After conquering northern China in the 13th century, for instance, the Mongols overran Korea and used it as a jumping off point for their (ultimately abortive) invasion of Japan. Japan, in turn, invaded Korea in the late 1500s in a failed attempt to take China. A few hundred years later in the late 1800s, a weakening China left Korea vulnerable to the advances of competing European and Asian powers. France and the United States made moves on the peninsula through political means; Moscow, too, eyed Korea — then the buffer between the expanding Russian Empire and Japan — as a potential location for ice-free ports. Once Japan defeated first the Chinese navy in 1894 and then the Russian navy in 1905, it finally absorbed Korea, the bridgehead in its broader attempt to overtake China and expand its empire across Asia. And the end of World War II left Korea divided, a buffer between the Soviet and U.S. blocs.
Today, China continues to treat North Korea as a buffer space that separates the Chinese borders from U.S. forces in South Korea and from any future Japanese expansion. The United States, meanwhile, sees South Korea as part of a buffer between the expanding Asian powers and the U.S. mainland. Although the two Koreas, and North Korea in particular, have been able at times to exploit the differences among the competing regional powers, they have not been able to fully shape their own security environment.
Divided, North and South are inherently weak, fighting each other and serving as the front line in a contest between regional powers. Even unified, it's unclear whether Korea would be able to proactively influence its own security environment. Geography has placed Korea at the confluence of bigger powers, and each of these powers has an interest in discouraging the nation's reunification, or at least in making sure rival powers don't exert inordinate sway over the peninsula. A truly strong and independent Korea is something no regional power wants. A unified but weak Korea, on the other hand, may be acceptable as a defensive buffer; even without the social and economic challenges inherent in reunification, a united Korea would likely find itself back in a defensive role.
An Evolving Struggle
Historically, Korea has responded to its position either by taking an isolationist approach to foreign policy — earning the reputation of "hermit kingdom" — or by trying to play the larger regional powers off one another. The tactics remain at the core of the strategies North and South Korea employ to this day: Pyongyang still pursues isolation, while South Korea prefers to deflect the competition around it. Decades of division, rivalry, warfare and subversion, however, have complicated these policies.
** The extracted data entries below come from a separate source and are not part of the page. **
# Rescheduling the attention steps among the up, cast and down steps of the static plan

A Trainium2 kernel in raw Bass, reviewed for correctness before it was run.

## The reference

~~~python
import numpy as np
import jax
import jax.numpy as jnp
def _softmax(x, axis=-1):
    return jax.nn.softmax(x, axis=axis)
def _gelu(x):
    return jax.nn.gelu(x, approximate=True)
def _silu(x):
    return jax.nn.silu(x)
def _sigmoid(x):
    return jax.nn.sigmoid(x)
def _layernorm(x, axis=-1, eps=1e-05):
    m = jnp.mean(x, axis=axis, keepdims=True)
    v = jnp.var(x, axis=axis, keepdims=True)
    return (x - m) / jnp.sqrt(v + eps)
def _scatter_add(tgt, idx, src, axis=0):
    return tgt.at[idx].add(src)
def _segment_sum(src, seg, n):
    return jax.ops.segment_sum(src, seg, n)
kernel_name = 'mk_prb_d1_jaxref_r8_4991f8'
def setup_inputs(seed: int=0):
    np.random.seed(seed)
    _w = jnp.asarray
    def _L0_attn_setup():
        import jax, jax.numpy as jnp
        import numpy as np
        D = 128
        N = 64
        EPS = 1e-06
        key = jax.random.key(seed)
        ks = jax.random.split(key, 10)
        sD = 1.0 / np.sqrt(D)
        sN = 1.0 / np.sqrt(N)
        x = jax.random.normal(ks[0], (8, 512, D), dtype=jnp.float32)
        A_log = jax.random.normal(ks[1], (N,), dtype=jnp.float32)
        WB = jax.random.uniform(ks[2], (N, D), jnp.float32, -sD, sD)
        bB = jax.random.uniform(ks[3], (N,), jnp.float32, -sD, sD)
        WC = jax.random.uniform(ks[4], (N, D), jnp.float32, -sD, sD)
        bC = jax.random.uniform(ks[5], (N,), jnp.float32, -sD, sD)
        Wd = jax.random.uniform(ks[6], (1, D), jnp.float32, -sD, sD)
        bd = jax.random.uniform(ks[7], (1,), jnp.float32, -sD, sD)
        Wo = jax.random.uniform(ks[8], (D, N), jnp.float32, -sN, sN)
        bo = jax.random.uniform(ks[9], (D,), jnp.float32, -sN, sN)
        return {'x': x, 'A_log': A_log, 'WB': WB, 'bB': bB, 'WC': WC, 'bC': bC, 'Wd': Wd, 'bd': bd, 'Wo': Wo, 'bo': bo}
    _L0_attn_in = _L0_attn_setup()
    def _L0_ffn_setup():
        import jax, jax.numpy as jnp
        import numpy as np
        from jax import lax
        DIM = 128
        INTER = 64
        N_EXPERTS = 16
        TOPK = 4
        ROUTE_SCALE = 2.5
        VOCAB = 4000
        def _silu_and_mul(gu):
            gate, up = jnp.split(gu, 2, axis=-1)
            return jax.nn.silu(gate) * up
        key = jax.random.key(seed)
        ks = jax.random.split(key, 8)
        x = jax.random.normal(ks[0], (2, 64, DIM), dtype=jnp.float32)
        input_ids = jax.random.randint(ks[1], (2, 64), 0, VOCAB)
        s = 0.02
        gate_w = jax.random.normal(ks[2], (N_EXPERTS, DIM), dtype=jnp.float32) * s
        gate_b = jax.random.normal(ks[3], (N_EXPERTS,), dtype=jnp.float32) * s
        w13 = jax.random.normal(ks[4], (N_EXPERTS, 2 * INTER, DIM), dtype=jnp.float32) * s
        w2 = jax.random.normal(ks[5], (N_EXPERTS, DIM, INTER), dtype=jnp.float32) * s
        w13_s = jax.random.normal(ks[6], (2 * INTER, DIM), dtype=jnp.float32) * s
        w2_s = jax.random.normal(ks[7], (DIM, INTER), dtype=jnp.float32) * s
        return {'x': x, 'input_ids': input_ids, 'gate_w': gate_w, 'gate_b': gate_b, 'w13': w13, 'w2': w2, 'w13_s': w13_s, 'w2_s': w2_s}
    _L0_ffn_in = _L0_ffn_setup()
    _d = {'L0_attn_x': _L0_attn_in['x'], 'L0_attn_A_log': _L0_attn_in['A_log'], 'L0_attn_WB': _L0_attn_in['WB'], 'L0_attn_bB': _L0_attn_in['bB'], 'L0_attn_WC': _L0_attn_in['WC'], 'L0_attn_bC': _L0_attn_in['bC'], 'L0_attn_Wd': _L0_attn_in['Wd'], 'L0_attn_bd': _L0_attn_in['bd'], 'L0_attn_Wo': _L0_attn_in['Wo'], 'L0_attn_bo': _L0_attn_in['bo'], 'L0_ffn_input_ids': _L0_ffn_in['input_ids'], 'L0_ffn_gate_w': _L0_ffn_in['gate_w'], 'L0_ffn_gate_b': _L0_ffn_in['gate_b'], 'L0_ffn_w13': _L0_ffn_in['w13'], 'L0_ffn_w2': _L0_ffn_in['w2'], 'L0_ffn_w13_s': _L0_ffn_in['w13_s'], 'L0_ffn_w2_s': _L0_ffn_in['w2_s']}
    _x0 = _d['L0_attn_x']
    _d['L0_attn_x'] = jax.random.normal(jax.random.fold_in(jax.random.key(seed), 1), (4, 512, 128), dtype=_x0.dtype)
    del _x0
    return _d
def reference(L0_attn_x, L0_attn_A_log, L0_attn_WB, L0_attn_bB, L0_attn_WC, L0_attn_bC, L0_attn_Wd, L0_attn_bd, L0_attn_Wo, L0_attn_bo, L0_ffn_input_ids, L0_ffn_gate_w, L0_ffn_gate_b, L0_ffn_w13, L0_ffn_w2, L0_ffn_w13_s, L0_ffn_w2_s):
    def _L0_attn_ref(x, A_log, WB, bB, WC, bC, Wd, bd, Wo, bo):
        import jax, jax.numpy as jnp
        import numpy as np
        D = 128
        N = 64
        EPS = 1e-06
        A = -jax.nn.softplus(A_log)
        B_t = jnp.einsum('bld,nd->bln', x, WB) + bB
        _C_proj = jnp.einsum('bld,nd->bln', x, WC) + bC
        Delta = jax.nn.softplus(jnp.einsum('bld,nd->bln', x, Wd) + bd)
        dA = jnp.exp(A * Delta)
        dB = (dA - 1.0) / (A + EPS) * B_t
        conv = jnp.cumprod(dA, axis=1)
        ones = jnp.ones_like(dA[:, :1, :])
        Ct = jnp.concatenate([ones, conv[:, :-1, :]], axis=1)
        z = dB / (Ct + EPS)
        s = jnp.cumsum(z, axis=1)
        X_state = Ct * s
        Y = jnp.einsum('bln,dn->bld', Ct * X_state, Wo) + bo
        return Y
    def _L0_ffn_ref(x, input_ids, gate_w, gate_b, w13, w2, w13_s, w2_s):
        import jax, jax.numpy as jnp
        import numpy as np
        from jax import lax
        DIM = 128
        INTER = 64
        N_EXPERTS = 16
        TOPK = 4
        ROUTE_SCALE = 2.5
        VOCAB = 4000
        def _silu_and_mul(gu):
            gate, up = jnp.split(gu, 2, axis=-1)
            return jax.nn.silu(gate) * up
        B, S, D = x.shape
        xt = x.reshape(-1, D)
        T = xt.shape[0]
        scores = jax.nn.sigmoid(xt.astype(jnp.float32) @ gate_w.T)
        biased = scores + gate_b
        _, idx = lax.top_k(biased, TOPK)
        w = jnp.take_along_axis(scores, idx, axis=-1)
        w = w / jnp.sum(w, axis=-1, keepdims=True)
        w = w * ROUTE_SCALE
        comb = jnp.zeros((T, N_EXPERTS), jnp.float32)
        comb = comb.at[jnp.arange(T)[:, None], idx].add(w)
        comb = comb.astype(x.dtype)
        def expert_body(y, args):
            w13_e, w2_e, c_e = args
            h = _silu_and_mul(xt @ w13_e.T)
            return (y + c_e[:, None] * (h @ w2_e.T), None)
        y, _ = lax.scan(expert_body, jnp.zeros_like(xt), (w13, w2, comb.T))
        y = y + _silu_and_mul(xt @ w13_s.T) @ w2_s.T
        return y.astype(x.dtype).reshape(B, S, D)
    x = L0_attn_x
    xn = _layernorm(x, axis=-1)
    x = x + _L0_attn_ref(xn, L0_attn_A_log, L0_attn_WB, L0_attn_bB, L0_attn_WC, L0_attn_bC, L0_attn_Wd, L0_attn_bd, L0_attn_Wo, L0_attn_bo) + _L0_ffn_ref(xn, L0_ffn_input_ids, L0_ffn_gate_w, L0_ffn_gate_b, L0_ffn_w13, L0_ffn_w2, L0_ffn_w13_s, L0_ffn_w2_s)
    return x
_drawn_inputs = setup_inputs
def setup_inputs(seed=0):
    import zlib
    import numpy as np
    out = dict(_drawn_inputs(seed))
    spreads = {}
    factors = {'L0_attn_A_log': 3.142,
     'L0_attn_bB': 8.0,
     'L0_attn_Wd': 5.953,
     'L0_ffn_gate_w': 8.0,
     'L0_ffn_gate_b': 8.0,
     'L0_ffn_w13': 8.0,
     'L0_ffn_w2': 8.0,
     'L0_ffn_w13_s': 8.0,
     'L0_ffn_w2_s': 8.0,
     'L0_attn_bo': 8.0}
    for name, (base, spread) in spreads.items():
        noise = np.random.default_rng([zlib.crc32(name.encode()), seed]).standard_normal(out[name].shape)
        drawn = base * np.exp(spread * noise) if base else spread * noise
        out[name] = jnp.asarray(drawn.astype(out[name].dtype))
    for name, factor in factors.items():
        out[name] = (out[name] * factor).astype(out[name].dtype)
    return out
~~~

Today each Korea is struggling with its geographic and historical reality. South Korean President Moon Jae In walks a fine line between his outreach to Pyongyang and his security relationship with Washington; between his country's ties with China and its ties with the United States; and between South Korea's historical antagonism toward Japan and the need to work within the U.S. alliance structure. North Korean leader Kim Jong Un, likewise, may have tried to back away from Beijing's influence, but his country cannot simply turn against China or Russia. What's more, though North Korea is closer than ever to achieving a nuclear program it hopes will give it the strength to reshape its relations with the larger powers, it is also vulnerable to Moscow's and Beijing's perception that its nuclear program is threatening their interests.
It is in this context that we must consider the current round of inter-Korean dialogue. Seoul and Pyongyang are trying to reclaim some control over their own fates, but they remain reliant on, and thus constrained by, their primary economic and military partners. The Cold War may be over, but Korea remains at the center of a competition between China and Russia on one side and the United States and Japan on the other. And though their circumstances can change, their location won't.